Fachkonferenz

30 Jahre Freiheit - Quo vadis, Mitteleuropa?

Deutsch-Tschechischer Tag in Brünn

Wie gestalten sich die Beziehungen der mitteleuropäischen Länder mit Deutschland 30 Jahre nach dem Fall der kommunistischen Regime? Welches sind die gemeinsamen Projekte und Prioritäten für die Zukunft? Und wie sehen die mitteleuropäischen Staaten ihre zukünftige Rolle in der Europäischen Union?

Details

Deutsch-Tschechischer Tag 2019 KAS Prag
Deutsch-Tschechischer Tag 2019
Die Konferenz findet im Rahmen des Deutsch-Tschechischen Tages statt, der seit 2009 vom Internationalen Politikwissenschaftlichen Institut (IIPS) der Masaryk-Universität in Brünn und der Konrad-Adenauer-Stiftung durchgeführt wird.

An der diesjährigen Konferenz in Brünn nehmen  u.a. der deutsche Botschafter in der Tschechischen Republik Christoph Israng, der tschechische Senator Václav Hampl, Gergely Prőhle von der Nationalen Universität für den öffentlichen Dienst in Budapest sowie Jerzy Maćków von der Universität Regensburg teil.

Eine Anmeldung ist erforderlich.

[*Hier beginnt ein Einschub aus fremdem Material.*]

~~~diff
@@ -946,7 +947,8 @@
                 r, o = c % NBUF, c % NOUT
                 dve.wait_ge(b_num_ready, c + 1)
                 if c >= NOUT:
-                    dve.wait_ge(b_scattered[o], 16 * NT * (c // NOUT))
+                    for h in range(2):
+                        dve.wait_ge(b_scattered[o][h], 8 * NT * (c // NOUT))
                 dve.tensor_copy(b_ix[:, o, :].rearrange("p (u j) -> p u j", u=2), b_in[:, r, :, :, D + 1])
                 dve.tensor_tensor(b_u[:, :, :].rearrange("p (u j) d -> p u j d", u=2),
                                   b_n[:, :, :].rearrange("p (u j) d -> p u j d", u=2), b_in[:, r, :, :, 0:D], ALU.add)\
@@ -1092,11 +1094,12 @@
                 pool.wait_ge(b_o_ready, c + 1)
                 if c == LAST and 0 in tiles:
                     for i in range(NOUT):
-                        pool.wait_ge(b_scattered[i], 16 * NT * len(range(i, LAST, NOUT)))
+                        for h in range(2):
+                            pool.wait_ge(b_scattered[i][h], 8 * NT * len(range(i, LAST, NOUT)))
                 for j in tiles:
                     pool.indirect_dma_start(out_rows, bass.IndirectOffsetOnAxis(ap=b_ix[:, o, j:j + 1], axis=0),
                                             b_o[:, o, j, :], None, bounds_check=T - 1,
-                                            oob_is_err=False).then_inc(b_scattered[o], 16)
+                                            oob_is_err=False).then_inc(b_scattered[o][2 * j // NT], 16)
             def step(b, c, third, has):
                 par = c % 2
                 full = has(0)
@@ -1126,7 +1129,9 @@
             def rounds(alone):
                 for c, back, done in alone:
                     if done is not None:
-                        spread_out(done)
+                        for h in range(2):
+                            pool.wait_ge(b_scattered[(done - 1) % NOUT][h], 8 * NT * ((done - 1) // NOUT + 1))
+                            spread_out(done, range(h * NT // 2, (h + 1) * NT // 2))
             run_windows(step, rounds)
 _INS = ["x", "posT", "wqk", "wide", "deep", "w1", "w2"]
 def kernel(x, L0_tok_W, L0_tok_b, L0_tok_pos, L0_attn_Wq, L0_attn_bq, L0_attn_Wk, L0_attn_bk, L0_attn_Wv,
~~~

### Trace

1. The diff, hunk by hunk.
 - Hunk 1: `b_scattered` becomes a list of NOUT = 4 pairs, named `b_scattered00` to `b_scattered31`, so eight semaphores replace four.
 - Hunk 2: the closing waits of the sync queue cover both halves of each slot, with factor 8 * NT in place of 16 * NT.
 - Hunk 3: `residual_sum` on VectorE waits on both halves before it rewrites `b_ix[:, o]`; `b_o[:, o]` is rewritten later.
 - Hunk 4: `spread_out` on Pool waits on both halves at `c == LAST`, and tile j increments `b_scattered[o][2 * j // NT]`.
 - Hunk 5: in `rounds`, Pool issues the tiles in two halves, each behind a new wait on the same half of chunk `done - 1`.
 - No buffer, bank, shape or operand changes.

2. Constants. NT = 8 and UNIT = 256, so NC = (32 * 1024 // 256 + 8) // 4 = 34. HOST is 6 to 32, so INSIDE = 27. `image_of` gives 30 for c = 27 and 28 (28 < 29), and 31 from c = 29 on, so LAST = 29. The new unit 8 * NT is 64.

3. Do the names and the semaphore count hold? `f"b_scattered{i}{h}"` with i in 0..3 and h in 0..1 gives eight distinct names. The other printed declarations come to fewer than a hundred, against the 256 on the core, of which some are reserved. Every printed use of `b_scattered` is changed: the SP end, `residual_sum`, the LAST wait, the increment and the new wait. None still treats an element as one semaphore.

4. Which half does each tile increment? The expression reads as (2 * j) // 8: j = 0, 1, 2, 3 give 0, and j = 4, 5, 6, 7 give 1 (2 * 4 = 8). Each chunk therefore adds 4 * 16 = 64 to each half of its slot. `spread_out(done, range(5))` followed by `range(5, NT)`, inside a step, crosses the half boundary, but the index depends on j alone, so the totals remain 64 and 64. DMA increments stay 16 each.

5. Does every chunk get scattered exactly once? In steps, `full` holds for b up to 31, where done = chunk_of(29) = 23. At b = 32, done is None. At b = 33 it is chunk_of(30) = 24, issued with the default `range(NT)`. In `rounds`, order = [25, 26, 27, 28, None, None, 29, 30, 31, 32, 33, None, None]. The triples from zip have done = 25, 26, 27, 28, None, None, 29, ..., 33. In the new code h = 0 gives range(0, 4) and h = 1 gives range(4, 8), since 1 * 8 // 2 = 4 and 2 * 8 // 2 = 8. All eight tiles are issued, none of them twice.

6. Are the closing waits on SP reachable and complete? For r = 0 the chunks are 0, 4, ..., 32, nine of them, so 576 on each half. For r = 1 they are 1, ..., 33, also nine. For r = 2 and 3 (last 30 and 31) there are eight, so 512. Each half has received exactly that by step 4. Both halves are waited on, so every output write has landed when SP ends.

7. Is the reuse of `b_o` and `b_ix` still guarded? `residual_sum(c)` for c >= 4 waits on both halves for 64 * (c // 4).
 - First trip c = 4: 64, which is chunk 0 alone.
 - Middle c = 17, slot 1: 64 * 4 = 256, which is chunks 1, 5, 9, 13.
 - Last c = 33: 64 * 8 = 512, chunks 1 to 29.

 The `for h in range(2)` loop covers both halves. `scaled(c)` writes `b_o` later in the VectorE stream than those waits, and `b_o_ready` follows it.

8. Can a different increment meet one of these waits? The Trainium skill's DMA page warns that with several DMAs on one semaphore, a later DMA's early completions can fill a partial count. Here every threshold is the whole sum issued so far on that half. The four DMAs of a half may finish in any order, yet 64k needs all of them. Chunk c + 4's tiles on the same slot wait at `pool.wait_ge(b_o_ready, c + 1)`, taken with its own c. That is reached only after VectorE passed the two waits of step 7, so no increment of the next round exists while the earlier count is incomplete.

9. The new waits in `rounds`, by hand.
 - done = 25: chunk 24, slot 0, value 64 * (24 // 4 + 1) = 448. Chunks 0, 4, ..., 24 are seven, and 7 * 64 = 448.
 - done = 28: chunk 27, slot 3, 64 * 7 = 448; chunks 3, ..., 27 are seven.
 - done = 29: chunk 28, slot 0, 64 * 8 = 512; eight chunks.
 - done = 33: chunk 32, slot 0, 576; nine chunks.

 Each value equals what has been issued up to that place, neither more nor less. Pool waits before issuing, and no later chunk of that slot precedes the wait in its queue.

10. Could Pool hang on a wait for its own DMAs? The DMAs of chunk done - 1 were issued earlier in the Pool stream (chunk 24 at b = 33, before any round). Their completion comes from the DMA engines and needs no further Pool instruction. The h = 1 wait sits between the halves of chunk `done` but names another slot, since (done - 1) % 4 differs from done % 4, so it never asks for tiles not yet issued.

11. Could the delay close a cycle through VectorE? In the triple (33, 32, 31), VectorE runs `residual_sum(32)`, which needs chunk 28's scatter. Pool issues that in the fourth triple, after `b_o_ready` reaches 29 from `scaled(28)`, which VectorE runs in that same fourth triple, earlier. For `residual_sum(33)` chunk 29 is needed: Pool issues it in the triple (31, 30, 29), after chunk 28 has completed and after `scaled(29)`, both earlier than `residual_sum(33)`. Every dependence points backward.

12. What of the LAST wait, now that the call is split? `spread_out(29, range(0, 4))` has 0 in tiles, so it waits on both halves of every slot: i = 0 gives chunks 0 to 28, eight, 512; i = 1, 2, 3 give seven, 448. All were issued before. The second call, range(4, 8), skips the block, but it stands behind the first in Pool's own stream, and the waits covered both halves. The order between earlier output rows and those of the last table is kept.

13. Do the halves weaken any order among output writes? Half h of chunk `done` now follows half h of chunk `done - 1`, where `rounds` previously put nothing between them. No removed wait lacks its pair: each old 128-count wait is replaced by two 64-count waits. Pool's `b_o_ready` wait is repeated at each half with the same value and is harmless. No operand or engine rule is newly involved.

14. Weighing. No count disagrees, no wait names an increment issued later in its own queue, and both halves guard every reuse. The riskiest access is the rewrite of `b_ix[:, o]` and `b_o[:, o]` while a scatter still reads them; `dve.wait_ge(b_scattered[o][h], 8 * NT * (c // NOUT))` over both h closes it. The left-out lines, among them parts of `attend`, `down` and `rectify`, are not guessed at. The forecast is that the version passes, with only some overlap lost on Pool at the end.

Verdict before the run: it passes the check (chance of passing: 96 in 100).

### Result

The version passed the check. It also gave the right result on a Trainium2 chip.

Sie können sich hier registrieren.

Die Konferenzsprachen sind Tschechisch, Slowakisch und Deutsch. Eine Simultanübersetzung ist vorgesehen.

Programm

10.00-10.15 Begrüßungswort

Vít Hloušek, Direktor des Internationalen Politikwissenschaftlichen Instituts der Masaryk-Universität
Matthias Barner, Leiter des Auslandbüros der Konrad-Adenauer-Stiftung in Tschechien und in der Slowakei

10.15-12.00 Erstes Panel: Deutschland und die Visegrad-Gruppe: Gemeinsame Zukunft oder wachsende Differenzen?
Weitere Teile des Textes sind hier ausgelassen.